Development of severe respiratory failure (SRF) occurs in 20–25% of patients with isolated severe traumatic brain injury (TBI) and is associated with a threefold increase in mortality, or patients remaining in a vegetative state.¹ It has been attributed mostly to aspiration, infection, neurogenic pulmonary edema, and release of pro-inflammatory mediators into the systemic circulation causing ultrastructural damage in type II pneumocyte.² This decreases the pulmonary tolerance of subsequent mechanical stress due to mechanical ventilation. Actually, some data suggest that the main feature of ALI/ARDS in brain-injured patients is the presence of a poor oxygenation (reduced PaO2/FiO2 ratio) accompanied by a moderate increase in the elastance of the respiratory system even though these patients had a normal chest X-ray.

Ventilatory support for such patients could be difficult with a lot of challenges to keep optimal oxygenation and acceptable level of blood carbon dioxide. It involves the application of positive end-expiratory pressure (PEEP) to recruit collapsed alveoli, improve arterial oxygenation, and reduce elastance of the respiratory system. Although improving oxygenation is a key factor for optimizing O2 delivery to the brain, clinical studies provide contradictory information on the use of PEEP in patients with acute lung injury (ALI) complicating severe brain injury.

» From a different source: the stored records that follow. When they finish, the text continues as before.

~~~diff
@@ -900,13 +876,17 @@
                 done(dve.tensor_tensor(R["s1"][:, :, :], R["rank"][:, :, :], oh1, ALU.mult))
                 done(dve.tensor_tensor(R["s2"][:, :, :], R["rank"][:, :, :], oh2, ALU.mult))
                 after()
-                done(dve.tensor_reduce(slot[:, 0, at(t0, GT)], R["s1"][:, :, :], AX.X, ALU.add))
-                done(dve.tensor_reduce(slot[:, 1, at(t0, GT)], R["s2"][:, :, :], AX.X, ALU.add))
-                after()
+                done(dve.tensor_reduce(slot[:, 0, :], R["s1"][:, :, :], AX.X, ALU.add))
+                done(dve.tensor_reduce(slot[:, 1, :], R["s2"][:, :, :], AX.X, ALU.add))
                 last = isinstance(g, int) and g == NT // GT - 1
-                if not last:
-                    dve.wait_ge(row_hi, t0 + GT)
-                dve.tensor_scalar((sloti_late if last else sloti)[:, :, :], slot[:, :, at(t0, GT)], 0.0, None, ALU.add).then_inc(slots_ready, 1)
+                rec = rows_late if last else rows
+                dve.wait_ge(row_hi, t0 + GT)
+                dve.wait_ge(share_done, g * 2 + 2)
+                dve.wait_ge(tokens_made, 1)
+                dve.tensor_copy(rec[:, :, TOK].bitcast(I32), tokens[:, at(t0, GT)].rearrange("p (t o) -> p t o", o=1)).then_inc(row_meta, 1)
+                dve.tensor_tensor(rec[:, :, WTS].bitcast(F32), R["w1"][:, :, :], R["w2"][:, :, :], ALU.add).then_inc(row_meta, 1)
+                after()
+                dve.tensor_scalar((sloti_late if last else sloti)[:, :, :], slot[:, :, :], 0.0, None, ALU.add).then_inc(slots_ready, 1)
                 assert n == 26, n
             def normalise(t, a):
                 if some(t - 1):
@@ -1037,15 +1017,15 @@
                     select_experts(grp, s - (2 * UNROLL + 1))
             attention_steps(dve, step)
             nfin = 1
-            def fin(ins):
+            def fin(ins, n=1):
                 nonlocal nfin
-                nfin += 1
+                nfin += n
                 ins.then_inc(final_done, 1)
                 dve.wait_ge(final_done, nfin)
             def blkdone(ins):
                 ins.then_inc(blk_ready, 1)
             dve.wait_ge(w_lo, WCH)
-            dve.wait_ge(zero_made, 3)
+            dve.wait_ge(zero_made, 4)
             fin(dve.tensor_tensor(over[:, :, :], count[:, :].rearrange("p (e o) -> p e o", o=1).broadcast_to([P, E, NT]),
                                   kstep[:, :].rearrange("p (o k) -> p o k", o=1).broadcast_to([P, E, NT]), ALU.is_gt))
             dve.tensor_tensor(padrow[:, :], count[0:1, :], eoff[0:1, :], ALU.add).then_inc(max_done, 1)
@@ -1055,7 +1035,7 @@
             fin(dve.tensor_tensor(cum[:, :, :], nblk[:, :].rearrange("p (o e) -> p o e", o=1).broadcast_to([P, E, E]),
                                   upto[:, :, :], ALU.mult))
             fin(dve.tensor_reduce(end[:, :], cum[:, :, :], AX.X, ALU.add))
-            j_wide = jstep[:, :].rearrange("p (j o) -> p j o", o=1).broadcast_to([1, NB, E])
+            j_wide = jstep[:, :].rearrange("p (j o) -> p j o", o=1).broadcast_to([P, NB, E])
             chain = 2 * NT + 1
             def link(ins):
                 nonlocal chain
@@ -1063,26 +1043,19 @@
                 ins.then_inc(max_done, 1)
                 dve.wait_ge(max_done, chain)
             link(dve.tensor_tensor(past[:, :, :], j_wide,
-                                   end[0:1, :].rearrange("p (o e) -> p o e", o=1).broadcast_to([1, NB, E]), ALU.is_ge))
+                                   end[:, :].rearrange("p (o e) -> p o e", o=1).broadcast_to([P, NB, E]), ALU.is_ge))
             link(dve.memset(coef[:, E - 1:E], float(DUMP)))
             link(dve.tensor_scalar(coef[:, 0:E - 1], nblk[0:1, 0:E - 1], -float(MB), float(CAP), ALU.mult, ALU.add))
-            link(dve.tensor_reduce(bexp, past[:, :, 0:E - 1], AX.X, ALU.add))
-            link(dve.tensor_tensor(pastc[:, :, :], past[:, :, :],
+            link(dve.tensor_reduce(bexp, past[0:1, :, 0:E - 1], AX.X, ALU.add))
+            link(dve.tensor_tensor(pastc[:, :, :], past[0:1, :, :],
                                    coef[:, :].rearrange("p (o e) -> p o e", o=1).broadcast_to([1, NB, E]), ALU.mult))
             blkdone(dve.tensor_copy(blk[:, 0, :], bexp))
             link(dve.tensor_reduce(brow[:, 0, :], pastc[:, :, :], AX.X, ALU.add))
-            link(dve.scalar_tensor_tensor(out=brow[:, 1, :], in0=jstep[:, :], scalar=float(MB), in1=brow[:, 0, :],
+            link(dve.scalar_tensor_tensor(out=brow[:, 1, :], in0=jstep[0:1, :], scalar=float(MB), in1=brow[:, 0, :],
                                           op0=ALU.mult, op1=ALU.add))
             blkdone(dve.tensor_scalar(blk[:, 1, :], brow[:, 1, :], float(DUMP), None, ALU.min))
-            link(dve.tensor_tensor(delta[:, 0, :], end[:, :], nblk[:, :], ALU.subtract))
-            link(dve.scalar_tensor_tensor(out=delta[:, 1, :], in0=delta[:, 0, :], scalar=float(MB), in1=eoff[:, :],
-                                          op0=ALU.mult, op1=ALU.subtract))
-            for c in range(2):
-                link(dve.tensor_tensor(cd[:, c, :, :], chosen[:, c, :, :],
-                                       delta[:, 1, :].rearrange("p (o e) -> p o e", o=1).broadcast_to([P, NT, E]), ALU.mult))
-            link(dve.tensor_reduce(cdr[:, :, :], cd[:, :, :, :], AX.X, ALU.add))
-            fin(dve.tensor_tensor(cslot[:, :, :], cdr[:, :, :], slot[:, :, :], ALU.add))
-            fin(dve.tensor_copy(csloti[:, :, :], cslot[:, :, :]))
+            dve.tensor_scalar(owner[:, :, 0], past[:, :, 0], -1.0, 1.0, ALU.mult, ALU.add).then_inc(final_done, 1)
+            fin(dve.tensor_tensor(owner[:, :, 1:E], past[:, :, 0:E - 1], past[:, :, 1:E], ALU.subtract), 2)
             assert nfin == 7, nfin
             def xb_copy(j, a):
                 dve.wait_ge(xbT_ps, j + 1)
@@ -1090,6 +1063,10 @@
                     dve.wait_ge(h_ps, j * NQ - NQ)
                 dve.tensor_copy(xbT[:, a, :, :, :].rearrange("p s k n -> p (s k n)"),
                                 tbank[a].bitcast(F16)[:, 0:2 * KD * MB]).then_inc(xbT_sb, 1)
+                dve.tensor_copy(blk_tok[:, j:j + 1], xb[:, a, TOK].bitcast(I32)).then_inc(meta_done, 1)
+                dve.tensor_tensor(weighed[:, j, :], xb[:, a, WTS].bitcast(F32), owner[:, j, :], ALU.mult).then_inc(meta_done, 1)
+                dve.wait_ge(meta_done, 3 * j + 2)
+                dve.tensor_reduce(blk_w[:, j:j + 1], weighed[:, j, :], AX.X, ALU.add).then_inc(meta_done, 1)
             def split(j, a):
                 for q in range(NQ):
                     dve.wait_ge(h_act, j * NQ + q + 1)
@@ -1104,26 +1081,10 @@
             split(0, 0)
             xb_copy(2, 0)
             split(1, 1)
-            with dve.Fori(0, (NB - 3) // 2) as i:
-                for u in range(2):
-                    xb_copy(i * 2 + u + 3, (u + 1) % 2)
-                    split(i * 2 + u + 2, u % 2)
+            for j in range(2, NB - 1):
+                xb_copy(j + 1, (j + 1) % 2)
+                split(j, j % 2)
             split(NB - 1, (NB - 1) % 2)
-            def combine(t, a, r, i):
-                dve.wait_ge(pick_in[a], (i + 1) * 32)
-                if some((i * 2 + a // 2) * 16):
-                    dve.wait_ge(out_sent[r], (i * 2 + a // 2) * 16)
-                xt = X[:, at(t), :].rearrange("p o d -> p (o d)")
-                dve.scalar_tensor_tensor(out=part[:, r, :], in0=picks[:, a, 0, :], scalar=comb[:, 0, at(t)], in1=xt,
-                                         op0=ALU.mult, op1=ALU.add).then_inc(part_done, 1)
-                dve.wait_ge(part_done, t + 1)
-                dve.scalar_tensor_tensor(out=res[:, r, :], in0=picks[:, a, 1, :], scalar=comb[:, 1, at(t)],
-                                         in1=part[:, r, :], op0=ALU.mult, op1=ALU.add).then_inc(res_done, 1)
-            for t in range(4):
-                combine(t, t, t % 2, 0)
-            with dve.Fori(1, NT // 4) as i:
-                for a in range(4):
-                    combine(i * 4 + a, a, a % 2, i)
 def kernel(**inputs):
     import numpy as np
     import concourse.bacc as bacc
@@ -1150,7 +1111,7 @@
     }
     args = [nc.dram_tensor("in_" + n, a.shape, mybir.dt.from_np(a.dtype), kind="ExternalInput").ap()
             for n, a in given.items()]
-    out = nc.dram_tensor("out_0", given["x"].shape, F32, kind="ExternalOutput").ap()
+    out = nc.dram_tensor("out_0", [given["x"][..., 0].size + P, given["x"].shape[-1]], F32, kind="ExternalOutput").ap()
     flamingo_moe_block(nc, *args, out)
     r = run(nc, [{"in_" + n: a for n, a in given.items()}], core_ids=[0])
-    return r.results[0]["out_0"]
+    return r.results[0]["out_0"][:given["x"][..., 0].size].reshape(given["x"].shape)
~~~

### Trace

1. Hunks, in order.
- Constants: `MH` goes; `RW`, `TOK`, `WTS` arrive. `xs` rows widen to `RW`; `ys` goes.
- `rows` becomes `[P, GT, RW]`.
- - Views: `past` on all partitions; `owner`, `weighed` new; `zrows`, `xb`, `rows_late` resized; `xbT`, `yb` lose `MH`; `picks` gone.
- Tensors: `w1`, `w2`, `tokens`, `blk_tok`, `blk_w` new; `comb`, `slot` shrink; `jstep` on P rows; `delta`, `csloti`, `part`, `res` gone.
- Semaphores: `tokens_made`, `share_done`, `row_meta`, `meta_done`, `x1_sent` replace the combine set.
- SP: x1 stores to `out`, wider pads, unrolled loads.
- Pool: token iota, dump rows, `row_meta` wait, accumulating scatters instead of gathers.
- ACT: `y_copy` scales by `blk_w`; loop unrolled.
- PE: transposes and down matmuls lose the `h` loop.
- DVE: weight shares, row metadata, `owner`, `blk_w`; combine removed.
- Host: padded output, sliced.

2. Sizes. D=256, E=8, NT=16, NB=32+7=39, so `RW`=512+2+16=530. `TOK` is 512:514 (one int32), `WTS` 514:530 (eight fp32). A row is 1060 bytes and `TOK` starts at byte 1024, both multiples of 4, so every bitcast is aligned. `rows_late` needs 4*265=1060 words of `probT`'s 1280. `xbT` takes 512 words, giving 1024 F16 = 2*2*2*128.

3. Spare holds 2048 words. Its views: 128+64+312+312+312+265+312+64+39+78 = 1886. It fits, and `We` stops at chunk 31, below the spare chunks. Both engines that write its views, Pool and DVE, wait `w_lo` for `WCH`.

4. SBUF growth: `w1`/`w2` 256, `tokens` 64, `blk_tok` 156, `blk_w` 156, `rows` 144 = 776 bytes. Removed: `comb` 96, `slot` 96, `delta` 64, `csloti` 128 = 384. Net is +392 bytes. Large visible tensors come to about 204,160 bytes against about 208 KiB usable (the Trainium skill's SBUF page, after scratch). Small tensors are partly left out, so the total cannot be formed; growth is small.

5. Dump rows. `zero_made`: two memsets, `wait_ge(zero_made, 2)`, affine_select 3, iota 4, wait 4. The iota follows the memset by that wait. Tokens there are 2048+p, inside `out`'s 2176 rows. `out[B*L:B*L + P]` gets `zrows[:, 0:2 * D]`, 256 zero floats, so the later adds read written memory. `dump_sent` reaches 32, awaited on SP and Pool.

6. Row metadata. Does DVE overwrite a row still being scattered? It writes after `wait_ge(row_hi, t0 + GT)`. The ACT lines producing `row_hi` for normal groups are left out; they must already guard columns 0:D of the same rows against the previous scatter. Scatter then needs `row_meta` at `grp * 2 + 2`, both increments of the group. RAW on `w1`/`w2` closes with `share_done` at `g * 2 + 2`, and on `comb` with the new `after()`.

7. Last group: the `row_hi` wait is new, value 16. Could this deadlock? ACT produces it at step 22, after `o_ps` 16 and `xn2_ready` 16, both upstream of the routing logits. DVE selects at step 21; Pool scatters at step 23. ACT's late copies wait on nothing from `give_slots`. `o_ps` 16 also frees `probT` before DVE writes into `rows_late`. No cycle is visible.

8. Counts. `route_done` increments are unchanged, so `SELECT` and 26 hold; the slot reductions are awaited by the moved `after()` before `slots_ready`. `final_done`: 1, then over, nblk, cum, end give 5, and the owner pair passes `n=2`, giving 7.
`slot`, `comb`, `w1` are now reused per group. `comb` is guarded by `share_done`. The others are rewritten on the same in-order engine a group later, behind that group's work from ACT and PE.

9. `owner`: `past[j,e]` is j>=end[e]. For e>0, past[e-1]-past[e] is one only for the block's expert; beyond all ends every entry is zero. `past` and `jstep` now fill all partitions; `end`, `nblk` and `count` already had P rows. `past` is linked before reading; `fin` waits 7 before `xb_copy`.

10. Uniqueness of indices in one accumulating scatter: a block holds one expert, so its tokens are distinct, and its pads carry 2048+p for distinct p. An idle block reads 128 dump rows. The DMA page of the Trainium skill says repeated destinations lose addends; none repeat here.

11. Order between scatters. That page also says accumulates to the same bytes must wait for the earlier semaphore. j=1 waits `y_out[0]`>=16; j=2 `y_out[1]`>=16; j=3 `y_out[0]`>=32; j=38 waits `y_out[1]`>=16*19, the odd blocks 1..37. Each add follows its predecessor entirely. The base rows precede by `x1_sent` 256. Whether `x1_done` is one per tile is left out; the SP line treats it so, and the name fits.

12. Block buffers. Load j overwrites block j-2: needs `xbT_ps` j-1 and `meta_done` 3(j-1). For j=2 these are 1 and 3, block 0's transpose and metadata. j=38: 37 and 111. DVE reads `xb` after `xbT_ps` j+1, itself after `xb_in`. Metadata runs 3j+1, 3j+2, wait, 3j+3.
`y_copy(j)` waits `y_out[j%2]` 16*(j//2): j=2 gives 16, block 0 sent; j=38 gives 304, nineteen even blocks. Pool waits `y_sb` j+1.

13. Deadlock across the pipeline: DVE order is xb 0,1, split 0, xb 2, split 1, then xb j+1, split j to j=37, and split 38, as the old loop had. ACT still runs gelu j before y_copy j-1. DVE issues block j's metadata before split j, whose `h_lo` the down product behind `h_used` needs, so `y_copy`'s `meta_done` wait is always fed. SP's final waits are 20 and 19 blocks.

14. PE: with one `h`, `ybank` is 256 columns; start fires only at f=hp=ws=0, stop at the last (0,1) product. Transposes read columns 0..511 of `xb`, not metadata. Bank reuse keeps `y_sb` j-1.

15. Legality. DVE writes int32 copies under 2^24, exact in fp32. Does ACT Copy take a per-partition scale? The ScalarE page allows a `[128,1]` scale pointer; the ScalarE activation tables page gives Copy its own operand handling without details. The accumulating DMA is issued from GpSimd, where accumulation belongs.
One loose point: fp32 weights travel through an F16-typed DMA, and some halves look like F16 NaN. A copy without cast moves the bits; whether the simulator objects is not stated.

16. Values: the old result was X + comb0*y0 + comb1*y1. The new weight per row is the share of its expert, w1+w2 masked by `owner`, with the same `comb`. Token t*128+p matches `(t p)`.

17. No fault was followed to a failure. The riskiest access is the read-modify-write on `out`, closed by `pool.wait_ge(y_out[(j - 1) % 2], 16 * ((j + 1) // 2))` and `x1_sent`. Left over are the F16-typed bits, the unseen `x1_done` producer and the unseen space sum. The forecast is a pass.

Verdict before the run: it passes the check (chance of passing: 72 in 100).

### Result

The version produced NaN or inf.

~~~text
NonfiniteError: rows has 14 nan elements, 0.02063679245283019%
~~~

Furthermore, we tend to use higher tidal volumes in patients with acute brain injury because mild hypocapnia is a key factor in the clinical management of raised intracranial pressure, which is a frequent abnormality in such patients;^3,4 this would be an injurious ventilator strategy and may present a further relevant inflammatory stimulus. Moreover, it has been shown that the use of high tidal volumes for the first 48 h after ICU admission is associated with the development of ventilator-induced lung injury.⁴

In addition, one of the recognized methods in improving oxygenation in SRF patients is the use of prone position, because it improves the lung mechanics and augments oxygenation. Studies have demonstrated that patients with unstable intracranial pressure (ICP) have higher ICP in the horizontal position sideways. Therefore, the recommended position for this patient cohort is a 30-degree head-up tilt combined with a straight head position.⁴

Furthermore, TBI patients who require ECMO support for their SRF will need full anticoagulation, as the circuit poses considerable derangement in the hemostatic system with increased platelet consumption and a higher risk of intracranial bleeding. There have been several reports of ECMO without anticoagulation therapy, but so far with no evidence or good literature to support this notion.⁵

Although some controversy and difficulties exist, it seems that multiorgan clinical approach instead of single-organ approach represents the optimal way in clinical management of patients with ALI/SRF and TBI.